Es interesante también notar que FRANKL también planteaba que la vida es un regalo, y es ella la que nos interroga acerca de lo que hacemos a su respecto. No se trata de esperar que la vida “nos  traiga” cosas, personas, situaciones, sino que somos nosotros quienes debemos actuar el potencial que ella implica.
La pregunta de las preguntas, entonces, quizás sea: ¿cómo puedo expresar más amor en mi cotidianeidad? ¿No te parece que, respondiendo eso, todas las otras preguntas sobran?

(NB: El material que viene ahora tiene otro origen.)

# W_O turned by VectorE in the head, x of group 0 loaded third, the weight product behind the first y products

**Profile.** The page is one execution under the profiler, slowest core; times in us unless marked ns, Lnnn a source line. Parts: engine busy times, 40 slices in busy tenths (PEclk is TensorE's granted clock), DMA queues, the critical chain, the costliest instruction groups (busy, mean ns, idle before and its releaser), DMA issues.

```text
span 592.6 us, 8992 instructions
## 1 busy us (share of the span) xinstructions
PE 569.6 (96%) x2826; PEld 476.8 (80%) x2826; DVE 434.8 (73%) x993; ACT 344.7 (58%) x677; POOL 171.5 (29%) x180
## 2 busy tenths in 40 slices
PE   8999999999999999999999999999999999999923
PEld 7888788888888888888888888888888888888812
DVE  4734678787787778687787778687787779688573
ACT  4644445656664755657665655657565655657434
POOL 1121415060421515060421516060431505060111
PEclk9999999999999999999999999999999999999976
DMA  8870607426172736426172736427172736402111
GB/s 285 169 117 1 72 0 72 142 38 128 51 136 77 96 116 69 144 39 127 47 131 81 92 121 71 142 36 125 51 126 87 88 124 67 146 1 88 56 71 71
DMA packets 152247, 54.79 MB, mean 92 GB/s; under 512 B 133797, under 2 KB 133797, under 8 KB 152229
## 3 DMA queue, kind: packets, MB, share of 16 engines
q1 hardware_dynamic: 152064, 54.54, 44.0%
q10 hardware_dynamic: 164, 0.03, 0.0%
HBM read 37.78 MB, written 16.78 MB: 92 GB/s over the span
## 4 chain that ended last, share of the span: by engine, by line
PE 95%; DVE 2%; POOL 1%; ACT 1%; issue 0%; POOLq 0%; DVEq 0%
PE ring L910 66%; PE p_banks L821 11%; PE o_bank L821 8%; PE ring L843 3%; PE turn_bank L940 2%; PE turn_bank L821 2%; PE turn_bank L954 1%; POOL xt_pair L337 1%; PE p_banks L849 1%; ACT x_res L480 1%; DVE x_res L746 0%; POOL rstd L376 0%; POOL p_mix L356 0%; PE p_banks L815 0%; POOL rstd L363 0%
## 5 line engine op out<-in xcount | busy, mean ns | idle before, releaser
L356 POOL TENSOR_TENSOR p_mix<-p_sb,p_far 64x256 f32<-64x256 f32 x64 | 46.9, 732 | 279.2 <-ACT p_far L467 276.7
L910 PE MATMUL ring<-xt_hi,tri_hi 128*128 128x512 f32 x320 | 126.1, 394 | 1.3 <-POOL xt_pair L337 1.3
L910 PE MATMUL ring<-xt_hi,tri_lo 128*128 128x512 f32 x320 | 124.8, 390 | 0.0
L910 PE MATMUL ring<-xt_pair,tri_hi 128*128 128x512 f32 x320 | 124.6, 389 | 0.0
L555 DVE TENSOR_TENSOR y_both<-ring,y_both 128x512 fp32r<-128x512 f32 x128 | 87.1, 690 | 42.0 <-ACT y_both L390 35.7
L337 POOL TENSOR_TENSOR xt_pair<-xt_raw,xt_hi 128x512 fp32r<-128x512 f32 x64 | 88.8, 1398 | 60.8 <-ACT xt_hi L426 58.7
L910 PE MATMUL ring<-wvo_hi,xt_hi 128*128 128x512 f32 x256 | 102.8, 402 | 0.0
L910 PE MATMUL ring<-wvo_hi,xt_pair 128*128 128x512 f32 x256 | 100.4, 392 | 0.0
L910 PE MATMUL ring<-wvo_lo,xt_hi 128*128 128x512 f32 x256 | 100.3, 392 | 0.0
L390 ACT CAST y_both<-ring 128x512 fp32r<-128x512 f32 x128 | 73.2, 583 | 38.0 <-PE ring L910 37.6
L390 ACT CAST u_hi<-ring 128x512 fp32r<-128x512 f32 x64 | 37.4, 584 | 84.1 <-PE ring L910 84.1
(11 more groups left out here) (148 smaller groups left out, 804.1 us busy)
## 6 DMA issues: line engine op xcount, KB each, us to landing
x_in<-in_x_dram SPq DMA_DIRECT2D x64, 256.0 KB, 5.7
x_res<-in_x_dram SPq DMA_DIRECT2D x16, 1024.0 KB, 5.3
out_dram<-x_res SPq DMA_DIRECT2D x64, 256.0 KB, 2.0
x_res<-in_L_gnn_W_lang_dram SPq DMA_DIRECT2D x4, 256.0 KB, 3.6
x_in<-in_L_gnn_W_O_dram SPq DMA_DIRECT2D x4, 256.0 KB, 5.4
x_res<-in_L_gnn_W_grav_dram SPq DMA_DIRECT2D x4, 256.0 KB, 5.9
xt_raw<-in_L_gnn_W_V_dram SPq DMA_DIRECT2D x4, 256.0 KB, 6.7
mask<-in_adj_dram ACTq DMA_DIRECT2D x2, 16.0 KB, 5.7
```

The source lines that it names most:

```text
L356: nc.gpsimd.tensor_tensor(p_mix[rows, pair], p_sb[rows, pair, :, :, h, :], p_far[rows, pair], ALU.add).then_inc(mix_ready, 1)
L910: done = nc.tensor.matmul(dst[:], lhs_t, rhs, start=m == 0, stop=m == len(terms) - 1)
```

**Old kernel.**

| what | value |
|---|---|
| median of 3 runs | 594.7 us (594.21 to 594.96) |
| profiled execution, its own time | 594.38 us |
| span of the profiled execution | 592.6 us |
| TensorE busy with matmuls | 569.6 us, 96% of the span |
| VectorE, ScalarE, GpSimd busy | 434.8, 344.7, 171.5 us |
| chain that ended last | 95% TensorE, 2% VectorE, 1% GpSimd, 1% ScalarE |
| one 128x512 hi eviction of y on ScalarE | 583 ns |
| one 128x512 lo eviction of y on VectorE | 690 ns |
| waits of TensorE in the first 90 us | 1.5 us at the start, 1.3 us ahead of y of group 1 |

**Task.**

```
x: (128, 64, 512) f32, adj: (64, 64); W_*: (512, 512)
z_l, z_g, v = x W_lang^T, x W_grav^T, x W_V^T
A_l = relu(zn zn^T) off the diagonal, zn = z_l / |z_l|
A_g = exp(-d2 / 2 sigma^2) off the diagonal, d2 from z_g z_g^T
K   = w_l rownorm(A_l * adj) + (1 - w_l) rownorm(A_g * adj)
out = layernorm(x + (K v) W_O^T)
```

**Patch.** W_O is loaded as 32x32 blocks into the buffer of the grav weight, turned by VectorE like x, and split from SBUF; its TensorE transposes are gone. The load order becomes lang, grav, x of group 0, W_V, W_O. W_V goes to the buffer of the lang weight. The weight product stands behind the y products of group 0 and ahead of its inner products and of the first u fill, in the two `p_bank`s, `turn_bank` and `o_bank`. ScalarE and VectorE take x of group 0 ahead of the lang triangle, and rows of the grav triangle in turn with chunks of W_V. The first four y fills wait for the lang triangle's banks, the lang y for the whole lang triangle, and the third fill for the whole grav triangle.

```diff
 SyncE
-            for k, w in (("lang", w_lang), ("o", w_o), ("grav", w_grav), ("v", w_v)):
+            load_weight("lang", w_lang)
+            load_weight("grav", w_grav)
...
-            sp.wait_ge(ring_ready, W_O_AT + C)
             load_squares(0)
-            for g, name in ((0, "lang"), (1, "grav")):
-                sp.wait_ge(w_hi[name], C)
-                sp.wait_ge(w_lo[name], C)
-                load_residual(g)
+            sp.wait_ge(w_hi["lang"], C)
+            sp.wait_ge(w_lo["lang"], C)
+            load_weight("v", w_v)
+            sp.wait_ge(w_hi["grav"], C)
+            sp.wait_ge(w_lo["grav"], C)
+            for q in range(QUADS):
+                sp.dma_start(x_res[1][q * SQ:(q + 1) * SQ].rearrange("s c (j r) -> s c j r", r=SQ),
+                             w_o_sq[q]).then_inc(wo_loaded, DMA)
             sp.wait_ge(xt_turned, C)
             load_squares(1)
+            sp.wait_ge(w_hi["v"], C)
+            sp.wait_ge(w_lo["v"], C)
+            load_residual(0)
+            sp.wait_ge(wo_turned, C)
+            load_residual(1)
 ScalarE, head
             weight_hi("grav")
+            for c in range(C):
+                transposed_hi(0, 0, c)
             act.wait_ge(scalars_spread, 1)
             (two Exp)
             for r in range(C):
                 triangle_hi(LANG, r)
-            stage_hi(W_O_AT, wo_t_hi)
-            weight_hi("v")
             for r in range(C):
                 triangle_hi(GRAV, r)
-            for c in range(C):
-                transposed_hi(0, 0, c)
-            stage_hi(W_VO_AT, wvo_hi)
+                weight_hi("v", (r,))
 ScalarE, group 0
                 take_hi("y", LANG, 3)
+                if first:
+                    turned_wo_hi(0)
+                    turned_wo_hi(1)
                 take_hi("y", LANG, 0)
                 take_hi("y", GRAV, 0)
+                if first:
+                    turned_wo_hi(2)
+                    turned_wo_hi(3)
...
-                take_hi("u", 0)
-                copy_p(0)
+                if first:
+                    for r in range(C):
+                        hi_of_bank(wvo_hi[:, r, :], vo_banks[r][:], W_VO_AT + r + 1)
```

Cuatro preguntas para nuestro día a día
Es posible que, si no nos sentimos satisfechos con nuestra vida actual, esa pregunta que planteamos en el punto anterior nos suene utópica. Es legítimo. Puede estar en una sintonía bastante diferente a la que expresamos hoy, y resultarnos por completo ajena, distante.
Pero podemos ir dando pasos que nos acerquen hacia ella.
Como nuestros pasos siempre los damos en tiempo presente, aunque nuestra mente viva intentando el escape hacia el pasado y hacia el futuro, podemos hacer uso de algunas preguntas que, practicadas día tras día, momento a momento de cada día, nos ayuden a enfocar nuestra atención en este presente.
Sugiero cuatro, a modo de ejemplo. Luego, cada uno podrá construir las preguntas propias que lo ayuden en su situación personal:

-         ¿Qué estoy pensando ahora?

-         ¿Qué estoy sintiendo ahora?

-         ¿Qué estoy diciendo ahora?

-         ¿Qué estoy haciendo (o qué no estoy haciendo) ahora?

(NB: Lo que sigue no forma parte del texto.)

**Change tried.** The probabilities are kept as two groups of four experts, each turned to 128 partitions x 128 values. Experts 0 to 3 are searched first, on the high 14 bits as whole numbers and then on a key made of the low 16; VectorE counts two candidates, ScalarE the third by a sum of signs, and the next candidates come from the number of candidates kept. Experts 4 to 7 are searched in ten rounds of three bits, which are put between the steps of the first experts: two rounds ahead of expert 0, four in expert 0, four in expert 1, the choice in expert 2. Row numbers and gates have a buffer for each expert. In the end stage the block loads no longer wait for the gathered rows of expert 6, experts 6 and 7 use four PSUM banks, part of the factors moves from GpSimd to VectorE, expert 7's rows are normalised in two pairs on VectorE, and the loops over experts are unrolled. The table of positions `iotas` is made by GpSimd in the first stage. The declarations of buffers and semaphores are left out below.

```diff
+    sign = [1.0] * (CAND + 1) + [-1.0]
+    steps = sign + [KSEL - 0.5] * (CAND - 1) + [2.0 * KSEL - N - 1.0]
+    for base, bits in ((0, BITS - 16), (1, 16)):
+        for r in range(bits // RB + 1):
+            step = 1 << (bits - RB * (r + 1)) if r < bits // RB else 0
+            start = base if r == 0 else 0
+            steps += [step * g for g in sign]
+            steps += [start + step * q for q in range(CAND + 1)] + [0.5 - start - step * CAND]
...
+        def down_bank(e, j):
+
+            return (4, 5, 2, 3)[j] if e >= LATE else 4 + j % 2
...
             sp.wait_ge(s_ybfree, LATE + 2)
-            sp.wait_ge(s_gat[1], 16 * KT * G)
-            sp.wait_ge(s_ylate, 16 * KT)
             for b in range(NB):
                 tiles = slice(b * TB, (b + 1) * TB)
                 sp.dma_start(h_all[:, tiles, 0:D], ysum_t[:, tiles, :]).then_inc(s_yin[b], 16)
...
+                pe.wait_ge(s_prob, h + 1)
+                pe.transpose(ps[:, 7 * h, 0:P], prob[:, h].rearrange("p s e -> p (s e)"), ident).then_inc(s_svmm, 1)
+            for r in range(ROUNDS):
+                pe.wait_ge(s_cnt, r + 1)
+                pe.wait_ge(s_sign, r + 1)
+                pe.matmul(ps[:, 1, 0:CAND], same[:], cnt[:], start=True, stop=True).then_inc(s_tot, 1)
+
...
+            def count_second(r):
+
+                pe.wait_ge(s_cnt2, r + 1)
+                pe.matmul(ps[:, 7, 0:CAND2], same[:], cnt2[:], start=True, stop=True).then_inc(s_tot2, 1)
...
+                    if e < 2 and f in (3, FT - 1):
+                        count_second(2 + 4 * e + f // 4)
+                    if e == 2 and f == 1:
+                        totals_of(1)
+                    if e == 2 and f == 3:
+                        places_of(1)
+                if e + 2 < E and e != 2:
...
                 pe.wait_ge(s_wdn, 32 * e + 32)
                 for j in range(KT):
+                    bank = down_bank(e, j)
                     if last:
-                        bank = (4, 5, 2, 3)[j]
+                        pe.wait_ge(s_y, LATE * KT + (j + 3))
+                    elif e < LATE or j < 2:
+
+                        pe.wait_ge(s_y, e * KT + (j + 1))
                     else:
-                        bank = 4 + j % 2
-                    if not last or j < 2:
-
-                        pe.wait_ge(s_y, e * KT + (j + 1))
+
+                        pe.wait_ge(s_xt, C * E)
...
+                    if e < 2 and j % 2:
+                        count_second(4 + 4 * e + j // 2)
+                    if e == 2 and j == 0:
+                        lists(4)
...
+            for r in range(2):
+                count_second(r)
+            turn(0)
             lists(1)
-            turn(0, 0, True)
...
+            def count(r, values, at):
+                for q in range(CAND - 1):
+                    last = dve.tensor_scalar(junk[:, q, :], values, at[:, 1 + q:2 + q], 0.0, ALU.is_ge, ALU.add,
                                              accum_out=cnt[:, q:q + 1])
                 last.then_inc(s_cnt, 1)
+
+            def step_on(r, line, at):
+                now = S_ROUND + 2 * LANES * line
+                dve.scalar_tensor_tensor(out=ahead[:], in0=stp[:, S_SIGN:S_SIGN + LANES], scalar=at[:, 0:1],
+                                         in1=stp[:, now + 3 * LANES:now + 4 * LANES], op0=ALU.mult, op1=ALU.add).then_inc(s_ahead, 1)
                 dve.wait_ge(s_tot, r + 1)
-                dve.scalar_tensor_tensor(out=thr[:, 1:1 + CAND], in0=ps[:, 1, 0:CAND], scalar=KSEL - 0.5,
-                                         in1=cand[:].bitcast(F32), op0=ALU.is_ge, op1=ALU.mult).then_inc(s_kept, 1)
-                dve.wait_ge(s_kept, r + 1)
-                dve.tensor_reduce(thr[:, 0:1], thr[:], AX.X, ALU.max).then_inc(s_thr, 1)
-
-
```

Estos cuatro interrogantes tienen un doble beneficio:

. Nos enfocan en el momento que estamos viviendo. Ni cinco minutos antes, ni cinco después.

. Nos permiten alinear nuestras manifestaciones, pues veremos claro si hay una concordancia entre esos cuatro aspectos o algunos van en una dirección y otros hacia la opuesta, y si la dirección en la que estamos eligiendo ir es una en la que crecemos o nos empobrecemos.

Te invito a que hagas la prueba de experimentar alguna de las propuestas de las que hablamos hoy.